Disruptive Yacht Design (Part 1)

I’ve just finished reading Ian Parker’s brilliant profile of Apple’s SVP of Design, Jonathan Ive, titled “The Shape of Things to Come” in the New Yorker. And its description of Ive’s relationship with Steve Jobs reminds me of the yacht designers and builders T talked to for a feature in Boat International that I wrote about “disruptive” yacht design earlier this year.

Parker writes: “Toward the end of his life, Jobs told Walter Isaacson, ‘If I had a spiritual partner at Apple, it’s Jony. Jony and I think up most of the products together and then pull others in and say, “Hey, what do you think about this?” He gets the big picture as well as the most infinitesimal details about each product. And he understands that Apple is a product company.

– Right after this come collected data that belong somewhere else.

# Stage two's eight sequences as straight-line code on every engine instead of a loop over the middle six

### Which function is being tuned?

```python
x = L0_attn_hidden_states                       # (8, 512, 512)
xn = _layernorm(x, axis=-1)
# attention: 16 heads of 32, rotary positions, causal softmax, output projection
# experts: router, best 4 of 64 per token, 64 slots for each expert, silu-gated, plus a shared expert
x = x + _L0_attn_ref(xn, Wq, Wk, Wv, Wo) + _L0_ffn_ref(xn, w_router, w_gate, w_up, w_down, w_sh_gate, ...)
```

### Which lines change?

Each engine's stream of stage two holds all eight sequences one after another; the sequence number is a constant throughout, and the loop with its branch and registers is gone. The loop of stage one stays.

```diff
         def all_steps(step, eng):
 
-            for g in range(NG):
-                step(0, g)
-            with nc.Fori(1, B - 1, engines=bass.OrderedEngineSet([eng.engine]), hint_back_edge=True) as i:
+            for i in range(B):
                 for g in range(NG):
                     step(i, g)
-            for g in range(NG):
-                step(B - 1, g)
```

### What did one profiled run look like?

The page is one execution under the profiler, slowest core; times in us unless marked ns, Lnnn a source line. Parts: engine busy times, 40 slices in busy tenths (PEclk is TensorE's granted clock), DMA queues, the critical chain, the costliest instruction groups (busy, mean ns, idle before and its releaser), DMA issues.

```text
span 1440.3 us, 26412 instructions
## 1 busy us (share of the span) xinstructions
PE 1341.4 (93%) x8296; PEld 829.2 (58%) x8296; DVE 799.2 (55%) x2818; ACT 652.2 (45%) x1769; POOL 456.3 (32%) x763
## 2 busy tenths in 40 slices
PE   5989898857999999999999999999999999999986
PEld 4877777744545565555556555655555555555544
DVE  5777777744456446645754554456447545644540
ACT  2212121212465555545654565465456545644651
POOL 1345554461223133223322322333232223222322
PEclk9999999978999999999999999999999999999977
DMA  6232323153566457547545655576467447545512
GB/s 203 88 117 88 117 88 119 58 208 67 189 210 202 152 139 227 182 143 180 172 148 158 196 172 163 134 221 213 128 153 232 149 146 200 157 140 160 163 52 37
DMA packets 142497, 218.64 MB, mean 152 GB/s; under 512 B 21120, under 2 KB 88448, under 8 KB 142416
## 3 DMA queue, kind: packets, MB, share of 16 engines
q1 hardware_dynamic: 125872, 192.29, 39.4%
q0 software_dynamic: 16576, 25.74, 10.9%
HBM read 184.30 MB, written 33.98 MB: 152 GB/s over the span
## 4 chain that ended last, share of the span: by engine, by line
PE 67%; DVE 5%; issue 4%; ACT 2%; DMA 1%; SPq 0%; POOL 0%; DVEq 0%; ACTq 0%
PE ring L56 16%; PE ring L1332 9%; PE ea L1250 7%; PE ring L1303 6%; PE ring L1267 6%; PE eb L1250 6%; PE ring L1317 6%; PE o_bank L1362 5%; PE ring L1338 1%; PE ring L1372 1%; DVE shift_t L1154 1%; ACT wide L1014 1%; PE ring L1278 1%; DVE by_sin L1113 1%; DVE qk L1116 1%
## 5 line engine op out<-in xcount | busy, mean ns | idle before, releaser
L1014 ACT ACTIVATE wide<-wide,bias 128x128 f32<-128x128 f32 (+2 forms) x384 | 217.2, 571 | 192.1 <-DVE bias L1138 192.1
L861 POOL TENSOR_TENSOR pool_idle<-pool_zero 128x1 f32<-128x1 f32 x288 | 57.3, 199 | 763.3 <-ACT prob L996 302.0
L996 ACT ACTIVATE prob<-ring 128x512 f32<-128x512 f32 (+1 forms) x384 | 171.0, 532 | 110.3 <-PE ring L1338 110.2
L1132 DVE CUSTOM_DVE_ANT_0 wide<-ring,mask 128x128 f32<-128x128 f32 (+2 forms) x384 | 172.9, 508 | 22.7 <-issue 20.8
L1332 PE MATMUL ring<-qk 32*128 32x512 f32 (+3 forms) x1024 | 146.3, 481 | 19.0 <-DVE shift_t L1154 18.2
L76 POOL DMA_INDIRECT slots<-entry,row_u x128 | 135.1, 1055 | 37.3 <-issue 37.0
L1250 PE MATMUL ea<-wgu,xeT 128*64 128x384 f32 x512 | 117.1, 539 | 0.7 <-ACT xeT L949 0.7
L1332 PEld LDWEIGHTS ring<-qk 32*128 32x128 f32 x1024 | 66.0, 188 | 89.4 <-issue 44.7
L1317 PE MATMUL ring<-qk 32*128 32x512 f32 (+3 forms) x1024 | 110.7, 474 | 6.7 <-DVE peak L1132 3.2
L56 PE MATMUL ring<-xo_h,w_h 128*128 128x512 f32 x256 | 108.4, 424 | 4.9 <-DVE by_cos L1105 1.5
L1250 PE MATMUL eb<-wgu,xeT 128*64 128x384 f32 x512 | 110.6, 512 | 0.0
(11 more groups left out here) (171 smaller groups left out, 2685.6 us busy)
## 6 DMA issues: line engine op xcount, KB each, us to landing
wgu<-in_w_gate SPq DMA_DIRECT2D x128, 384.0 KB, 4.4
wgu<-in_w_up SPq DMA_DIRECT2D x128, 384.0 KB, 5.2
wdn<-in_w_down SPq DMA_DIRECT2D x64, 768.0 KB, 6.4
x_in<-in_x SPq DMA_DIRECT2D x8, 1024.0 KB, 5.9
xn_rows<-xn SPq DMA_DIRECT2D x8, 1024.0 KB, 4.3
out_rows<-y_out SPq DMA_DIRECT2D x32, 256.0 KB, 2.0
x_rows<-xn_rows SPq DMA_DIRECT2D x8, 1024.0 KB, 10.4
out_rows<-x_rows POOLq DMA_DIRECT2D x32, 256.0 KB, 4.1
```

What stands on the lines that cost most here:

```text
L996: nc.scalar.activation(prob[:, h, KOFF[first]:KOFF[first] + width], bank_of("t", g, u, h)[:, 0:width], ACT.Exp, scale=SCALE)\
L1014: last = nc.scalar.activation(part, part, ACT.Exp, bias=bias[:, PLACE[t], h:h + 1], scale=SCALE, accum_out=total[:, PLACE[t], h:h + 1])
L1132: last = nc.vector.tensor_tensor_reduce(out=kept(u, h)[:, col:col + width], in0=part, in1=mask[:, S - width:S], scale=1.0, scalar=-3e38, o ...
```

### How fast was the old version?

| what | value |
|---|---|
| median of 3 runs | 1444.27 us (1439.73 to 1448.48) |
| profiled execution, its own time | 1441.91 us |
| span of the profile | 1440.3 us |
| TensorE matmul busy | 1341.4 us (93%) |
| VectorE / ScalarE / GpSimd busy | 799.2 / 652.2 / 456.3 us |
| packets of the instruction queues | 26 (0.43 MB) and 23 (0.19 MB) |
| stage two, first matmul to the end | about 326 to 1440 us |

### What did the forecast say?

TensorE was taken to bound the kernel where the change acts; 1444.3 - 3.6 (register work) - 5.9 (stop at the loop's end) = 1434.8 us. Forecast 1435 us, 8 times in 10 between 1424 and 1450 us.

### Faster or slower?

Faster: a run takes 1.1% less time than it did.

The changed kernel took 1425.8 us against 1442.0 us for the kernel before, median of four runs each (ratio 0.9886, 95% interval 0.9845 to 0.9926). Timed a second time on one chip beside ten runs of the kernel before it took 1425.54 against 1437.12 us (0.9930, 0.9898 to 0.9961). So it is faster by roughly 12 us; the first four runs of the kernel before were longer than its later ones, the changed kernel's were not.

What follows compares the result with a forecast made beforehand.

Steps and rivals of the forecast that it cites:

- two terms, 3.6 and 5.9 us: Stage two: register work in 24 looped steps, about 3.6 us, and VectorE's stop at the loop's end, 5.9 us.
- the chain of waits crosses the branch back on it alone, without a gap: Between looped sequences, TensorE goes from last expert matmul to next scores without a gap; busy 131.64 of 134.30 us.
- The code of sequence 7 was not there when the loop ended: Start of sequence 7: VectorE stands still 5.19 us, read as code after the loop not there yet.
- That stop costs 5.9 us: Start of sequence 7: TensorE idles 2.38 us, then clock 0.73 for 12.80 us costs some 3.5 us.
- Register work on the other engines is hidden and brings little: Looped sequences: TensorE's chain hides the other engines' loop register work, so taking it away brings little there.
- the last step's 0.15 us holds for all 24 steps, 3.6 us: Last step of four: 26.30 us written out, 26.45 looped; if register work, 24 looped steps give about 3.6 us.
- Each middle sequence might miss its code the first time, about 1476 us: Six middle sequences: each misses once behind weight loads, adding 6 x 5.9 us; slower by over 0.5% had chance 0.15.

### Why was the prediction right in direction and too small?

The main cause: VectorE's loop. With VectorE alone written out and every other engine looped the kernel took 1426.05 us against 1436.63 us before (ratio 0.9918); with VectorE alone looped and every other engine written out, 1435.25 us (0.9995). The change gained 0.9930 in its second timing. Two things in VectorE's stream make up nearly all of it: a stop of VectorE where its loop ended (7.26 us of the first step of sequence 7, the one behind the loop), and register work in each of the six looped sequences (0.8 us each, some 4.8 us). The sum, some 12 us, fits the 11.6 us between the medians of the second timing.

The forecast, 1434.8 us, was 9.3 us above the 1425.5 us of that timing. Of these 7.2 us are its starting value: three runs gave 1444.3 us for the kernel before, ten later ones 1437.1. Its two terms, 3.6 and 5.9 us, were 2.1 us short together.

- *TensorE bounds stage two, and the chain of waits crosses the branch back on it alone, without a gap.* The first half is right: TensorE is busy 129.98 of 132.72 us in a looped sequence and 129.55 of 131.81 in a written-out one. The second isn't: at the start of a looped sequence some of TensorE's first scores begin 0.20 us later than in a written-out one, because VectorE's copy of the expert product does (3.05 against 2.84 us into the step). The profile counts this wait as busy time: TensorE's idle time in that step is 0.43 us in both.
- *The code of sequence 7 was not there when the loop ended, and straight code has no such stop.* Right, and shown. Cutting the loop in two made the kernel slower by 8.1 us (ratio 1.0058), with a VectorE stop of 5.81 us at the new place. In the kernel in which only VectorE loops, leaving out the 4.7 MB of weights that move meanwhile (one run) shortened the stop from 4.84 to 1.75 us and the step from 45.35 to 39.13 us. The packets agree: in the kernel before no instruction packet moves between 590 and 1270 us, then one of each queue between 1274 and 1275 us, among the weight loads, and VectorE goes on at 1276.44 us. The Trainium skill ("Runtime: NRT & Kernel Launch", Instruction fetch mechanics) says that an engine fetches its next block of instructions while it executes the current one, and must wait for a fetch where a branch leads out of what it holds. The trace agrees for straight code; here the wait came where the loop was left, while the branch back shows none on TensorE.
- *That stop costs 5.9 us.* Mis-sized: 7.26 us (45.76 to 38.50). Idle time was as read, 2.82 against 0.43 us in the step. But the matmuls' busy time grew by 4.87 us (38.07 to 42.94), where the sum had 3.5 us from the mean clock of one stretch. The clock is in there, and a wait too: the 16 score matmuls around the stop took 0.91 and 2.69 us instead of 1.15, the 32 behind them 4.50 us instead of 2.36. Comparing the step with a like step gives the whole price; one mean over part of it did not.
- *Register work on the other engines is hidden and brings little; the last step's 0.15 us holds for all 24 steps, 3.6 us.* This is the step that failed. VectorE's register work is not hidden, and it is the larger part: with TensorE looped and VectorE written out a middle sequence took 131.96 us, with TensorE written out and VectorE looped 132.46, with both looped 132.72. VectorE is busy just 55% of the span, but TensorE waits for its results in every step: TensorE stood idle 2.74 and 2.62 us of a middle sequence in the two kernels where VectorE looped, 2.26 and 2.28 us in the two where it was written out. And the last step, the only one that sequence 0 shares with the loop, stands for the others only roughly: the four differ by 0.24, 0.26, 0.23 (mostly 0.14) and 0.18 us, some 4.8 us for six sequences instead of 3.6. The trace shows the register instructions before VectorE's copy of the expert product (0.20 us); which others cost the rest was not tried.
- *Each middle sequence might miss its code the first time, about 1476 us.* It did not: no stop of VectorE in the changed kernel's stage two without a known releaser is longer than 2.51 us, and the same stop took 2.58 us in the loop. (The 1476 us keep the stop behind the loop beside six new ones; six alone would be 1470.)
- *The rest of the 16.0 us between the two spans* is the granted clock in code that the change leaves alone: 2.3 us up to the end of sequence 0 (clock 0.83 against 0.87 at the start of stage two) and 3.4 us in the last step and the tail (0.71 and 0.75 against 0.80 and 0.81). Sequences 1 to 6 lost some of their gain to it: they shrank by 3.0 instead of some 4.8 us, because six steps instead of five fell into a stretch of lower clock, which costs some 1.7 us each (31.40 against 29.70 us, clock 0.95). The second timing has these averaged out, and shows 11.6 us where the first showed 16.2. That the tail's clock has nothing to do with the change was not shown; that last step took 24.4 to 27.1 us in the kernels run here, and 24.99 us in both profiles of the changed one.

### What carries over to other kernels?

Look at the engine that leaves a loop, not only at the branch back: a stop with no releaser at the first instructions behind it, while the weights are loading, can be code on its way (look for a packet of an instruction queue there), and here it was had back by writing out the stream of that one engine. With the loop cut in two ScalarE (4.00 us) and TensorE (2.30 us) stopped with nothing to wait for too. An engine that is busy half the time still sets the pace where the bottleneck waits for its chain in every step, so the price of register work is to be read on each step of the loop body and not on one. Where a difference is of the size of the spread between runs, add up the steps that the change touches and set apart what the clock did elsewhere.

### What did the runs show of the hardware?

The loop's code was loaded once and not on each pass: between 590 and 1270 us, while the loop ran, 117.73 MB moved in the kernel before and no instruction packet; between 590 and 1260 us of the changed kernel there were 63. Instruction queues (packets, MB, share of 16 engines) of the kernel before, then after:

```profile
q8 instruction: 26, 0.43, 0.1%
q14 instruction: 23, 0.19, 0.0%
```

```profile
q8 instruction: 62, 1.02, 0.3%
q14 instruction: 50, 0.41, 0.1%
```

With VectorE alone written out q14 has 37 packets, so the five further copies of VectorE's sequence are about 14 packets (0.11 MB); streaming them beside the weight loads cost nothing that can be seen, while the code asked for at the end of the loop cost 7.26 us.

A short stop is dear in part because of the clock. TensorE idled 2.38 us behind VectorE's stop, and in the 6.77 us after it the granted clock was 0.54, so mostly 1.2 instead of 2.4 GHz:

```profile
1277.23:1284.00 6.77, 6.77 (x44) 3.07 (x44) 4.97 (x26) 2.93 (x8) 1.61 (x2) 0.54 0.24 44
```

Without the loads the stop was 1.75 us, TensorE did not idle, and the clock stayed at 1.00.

He’s not just a designer.'”

And the same thing can be said for Peter Johnstone, Steve Dashew, and the family team of John, Orion, and Sky Shuttleworth. They, and other designers and builders I’ll be profiling in the future, not only think differently, they’re pushing yacht design into the future with very real and stunningly beautiful boats that get built, and used, and enjoyed.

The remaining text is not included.